- Born: 1854
- Died: 1910 (aged 55–56)
- Occupation: Administrator

= James Francis Hatfield Harter =

English landowner and administrator (1854-1910)

James Francis Hatfield Harter (1854 - 20 October 1910) was an English landowner and administrator.

==Biography==
Harter owned Cranfield Court in Bedfordshire. He was educated at Eton School and Magdalene College, Cambridge.

Harter served as justice of the peace for Bedfordshire and Buckinghamshire, and was High Sheriff of Bedfordshire in 1885. He was a member of the first Bedfordshire County Council on its establishment in April 1889, and twice President of the Bedfordshire Agricultural Society.

In the 1890s and 1900s, Harter was a major shareholder in British railway development.
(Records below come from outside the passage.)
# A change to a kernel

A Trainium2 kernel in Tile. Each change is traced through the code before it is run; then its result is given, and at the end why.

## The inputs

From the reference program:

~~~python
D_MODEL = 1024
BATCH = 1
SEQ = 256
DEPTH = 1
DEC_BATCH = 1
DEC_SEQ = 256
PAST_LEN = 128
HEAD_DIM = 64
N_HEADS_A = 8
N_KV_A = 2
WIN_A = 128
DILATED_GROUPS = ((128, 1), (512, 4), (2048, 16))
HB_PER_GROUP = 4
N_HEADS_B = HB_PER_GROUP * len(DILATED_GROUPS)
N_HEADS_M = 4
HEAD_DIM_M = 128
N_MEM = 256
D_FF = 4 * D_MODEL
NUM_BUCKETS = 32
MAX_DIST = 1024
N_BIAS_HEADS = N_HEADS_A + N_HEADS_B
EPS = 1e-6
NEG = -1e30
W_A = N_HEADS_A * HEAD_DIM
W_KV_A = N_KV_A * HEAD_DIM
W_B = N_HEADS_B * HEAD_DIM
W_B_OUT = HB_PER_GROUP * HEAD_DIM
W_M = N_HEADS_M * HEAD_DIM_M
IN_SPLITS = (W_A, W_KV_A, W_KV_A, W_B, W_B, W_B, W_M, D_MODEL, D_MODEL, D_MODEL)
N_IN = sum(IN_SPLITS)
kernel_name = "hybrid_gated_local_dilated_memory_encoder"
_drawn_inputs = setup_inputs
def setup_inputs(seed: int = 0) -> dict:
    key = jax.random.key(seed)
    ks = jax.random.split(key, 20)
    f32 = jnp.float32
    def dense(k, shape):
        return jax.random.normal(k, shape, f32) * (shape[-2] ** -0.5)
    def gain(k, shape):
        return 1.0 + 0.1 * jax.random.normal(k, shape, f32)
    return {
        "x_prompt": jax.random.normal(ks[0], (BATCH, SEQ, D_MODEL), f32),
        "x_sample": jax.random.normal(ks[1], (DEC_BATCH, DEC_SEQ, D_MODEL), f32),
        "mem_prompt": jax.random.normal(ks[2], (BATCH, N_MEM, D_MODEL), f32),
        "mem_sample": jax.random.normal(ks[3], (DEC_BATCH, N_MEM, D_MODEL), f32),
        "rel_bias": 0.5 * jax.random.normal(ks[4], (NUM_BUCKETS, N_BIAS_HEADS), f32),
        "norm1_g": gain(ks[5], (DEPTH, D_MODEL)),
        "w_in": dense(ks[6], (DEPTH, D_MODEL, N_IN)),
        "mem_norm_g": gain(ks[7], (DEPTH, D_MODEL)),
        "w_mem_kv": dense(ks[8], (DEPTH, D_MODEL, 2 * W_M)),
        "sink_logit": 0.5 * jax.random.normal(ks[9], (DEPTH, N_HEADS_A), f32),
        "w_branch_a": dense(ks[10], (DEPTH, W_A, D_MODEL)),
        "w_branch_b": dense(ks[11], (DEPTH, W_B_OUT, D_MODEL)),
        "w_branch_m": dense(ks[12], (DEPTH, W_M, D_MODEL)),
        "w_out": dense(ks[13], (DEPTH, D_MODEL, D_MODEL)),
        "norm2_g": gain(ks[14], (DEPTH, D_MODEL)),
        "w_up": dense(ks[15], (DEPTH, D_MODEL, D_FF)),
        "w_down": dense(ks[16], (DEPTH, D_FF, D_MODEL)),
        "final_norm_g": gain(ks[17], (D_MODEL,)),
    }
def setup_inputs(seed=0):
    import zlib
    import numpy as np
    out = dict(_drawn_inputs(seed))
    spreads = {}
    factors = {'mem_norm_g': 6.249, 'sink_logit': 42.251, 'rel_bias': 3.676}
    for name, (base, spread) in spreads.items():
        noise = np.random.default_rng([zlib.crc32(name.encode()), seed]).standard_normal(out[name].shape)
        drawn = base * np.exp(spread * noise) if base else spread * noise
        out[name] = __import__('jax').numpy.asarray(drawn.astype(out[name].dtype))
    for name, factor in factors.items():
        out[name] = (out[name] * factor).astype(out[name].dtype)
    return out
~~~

Harter was an army officer in the Royal Buckinghamshire Hussars, a Yeomanry regiment, where he was appointed major on 17 June 1896. He was lieutenant-colonel in command of the regiment from 30 January 1900 until he resigned on 20 September 1902, when he was granted the honorary rank of colonel.

He died at Cranfield Court on 20 October 1910. After his death in 1910, Cranfield Village Hall was built in his memory the following year, and opened in 1912.

==Family==
Harter married in 1887 Violet Loftus, daughter of Captain Douglas Loftus, Grenadier Guards. They had a daughter Violet Harter, who married Esmé Arkwright.